在一示例性实施例中,在抖动程度值大于或等于预设抖动阈值时,可以判断当前视频片段的抖动程度较大,因此很可能在原始视频帧对之间的中间帧由于抖动较大已经变得失真、不可靠,此时可以根据等时间相位规则对原始视频帧对之间的间隔进行等分,并根据等分结果确定插帧时间相位,进而根据插帧时间相位进行插帧,以获取对应的插值视频帧。
通过对抖动程度不同的视频片段以不同的手段进行处理,可以针对抖动程度较大的视频片段进行有针对性的修复,避免拍摄抖动造成视频中各人物、物体等对象的运动状态不连贯的问题。
具体的,在视频片段的抖动程度值较大时,原始视频帧对之间的中间帧很可能失真、不可靠,此时需要根据原始视频帧对修复对应的中间帧。为了能够更好的修复,可以获取原始视频帧对之间存在的中间帧,并根据中间帧的数量对原始视频帧对进行等时间相位的插帧,以生成与中间帧的数量相等的插值视频帧。同时,由于原始的中间帧明显存在失真、不可靠的问题,因此可以通过插值视频帧替换原始的中间帧,并将原始的中间帧删除。通过等时间相位规则插帧,可以通过相同数量的插值视频帧替换失真的中间帧,避免由于失真的中间帧造成视频运动连贯性被打破的问题。
此外,在根据中间帧的数量确定各插值视频帧的插帧时间相位时,需要确定与中间帧的数量相同的插帧时间相位,因此可以通过与中间帧的数量相同的等分点,并将得到的等分点确定为各插值视频帧的插帧时间相位。

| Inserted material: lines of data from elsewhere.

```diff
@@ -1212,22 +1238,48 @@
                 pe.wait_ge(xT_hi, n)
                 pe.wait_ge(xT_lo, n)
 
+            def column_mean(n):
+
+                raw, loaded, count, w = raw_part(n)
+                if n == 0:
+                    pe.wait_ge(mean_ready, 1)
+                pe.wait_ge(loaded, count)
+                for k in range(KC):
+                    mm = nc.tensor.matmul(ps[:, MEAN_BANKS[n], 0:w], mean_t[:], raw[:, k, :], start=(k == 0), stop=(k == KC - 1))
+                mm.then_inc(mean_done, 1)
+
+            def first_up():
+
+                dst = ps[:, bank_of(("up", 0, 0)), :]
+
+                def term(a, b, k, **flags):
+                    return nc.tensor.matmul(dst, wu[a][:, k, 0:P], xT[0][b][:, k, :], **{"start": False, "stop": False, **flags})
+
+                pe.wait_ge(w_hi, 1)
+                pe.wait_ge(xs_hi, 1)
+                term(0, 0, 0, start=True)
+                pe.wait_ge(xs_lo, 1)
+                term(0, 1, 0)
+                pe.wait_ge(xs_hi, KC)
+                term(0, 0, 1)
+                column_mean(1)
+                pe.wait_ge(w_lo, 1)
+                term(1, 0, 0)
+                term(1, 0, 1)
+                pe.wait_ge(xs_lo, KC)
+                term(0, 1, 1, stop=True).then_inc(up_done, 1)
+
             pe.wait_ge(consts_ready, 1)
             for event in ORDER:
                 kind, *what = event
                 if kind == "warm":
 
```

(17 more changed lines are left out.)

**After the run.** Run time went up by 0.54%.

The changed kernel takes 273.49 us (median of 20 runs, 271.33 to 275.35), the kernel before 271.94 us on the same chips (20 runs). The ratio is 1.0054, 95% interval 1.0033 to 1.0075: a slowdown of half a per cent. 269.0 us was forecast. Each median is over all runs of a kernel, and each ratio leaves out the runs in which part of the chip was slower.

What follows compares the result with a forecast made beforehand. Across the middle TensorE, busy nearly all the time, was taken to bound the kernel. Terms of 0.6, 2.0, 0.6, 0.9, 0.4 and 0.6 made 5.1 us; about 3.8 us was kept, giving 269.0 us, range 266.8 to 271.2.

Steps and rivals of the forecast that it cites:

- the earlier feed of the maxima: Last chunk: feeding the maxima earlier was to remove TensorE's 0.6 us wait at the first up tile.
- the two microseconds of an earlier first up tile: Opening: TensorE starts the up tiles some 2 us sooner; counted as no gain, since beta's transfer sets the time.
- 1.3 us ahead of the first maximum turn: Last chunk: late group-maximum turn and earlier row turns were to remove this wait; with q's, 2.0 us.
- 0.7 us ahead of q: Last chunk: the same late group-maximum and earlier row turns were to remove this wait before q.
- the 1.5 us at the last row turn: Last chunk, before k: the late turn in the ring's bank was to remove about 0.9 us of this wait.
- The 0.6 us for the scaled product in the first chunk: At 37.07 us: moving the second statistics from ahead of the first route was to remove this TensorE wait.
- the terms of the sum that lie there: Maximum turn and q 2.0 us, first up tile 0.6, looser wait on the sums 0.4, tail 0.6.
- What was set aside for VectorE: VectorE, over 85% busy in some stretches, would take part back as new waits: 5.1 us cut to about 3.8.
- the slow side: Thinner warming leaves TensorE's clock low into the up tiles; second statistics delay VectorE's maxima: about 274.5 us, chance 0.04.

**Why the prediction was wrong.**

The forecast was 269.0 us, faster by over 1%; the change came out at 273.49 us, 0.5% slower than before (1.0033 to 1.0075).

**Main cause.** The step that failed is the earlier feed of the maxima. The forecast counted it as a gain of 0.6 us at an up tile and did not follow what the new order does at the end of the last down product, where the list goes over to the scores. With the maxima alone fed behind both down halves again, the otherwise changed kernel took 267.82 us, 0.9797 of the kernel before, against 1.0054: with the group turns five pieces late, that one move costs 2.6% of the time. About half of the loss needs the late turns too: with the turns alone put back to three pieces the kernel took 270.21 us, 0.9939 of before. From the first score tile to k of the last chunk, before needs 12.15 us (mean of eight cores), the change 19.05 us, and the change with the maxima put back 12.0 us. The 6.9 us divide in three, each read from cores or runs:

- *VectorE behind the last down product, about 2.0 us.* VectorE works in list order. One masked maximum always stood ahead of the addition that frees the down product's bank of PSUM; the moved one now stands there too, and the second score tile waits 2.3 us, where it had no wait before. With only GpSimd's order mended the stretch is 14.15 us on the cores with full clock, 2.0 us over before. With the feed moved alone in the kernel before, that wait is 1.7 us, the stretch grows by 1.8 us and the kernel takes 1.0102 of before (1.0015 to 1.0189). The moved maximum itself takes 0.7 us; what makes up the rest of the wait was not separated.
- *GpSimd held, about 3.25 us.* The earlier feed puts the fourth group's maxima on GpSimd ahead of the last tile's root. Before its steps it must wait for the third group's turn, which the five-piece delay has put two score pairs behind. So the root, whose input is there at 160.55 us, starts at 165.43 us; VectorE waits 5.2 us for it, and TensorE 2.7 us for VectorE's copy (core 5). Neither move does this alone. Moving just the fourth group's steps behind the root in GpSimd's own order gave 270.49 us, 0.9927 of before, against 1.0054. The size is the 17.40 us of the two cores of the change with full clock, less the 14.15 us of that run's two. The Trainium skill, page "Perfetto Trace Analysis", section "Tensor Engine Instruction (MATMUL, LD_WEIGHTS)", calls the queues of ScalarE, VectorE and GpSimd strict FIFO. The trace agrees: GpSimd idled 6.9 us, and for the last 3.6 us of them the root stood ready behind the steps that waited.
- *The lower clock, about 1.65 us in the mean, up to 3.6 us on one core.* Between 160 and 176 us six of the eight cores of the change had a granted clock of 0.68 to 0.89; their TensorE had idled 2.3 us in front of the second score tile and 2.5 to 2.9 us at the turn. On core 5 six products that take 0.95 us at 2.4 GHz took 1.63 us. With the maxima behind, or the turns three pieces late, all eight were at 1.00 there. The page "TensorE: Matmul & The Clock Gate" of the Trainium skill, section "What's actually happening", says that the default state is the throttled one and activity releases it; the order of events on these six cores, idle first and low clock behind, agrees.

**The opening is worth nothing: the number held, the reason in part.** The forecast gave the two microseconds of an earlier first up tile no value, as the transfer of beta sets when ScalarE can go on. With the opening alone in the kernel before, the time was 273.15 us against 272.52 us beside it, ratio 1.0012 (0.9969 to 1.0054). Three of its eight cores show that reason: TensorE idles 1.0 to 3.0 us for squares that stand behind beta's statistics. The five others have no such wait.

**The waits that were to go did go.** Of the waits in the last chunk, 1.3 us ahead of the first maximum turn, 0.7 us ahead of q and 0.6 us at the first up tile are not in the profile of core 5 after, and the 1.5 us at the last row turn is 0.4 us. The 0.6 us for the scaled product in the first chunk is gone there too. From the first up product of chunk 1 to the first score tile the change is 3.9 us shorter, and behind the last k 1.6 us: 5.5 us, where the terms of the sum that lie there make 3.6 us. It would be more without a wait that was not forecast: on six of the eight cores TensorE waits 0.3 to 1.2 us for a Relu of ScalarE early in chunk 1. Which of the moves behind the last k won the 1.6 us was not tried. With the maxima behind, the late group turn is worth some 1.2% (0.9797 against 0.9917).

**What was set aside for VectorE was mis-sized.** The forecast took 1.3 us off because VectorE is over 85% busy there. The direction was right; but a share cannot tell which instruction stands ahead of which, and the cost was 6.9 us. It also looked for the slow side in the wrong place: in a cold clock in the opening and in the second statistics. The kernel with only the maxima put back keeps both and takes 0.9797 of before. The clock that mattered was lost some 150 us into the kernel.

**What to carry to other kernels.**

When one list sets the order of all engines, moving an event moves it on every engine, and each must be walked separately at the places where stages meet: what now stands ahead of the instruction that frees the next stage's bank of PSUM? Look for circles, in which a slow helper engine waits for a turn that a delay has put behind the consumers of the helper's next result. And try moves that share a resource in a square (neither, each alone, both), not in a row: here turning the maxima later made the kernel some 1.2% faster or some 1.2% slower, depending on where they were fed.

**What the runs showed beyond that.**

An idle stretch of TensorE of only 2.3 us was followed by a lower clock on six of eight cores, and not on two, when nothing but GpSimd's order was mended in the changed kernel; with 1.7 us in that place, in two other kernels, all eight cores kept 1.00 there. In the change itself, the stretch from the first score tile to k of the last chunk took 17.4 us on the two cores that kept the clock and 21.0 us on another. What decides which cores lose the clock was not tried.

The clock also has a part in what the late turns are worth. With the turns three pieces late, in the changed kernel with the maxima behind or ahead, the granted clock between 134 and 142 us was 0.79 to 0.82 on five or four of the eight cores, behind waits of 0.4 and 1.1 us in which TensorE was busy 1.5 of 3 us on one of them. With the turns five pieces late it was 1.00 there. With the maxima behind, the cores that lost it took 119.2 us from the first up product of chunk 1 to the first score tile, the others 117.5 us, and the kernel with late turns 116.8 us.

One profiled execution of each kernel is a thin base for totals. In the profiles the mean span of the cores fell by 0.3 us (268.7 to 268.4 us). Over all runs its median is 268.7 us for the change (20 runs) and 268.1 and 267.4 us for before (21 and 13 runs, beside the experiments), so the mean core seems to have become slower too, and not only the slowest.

需要说明的是,在中间帧的数量为N时,等分点可以将原始视频帧对之间的时间间隔等间距划分为N+1份。
例如,假设有3帧视频,第一帧中小球处于地面上,第三帧中小球处于距离地面1米处,而第二帧由于拍摄的抖动较大,导致小球不在画面中,此时可以根据第一帧和第三帧 进行等时间相位的插帧,即将第一帧和第三帧之间的时间间隔划分为两等份,等分点即为第二插值帧对应的插值时间相位,根据该插帧时间相位对第一帧和第三帧进行插帧得到第二插值帧,并通过第二插值帧替换上述第二帧。其中,第二插值视频帧中小球可以处于距离地面0.5米处的状态。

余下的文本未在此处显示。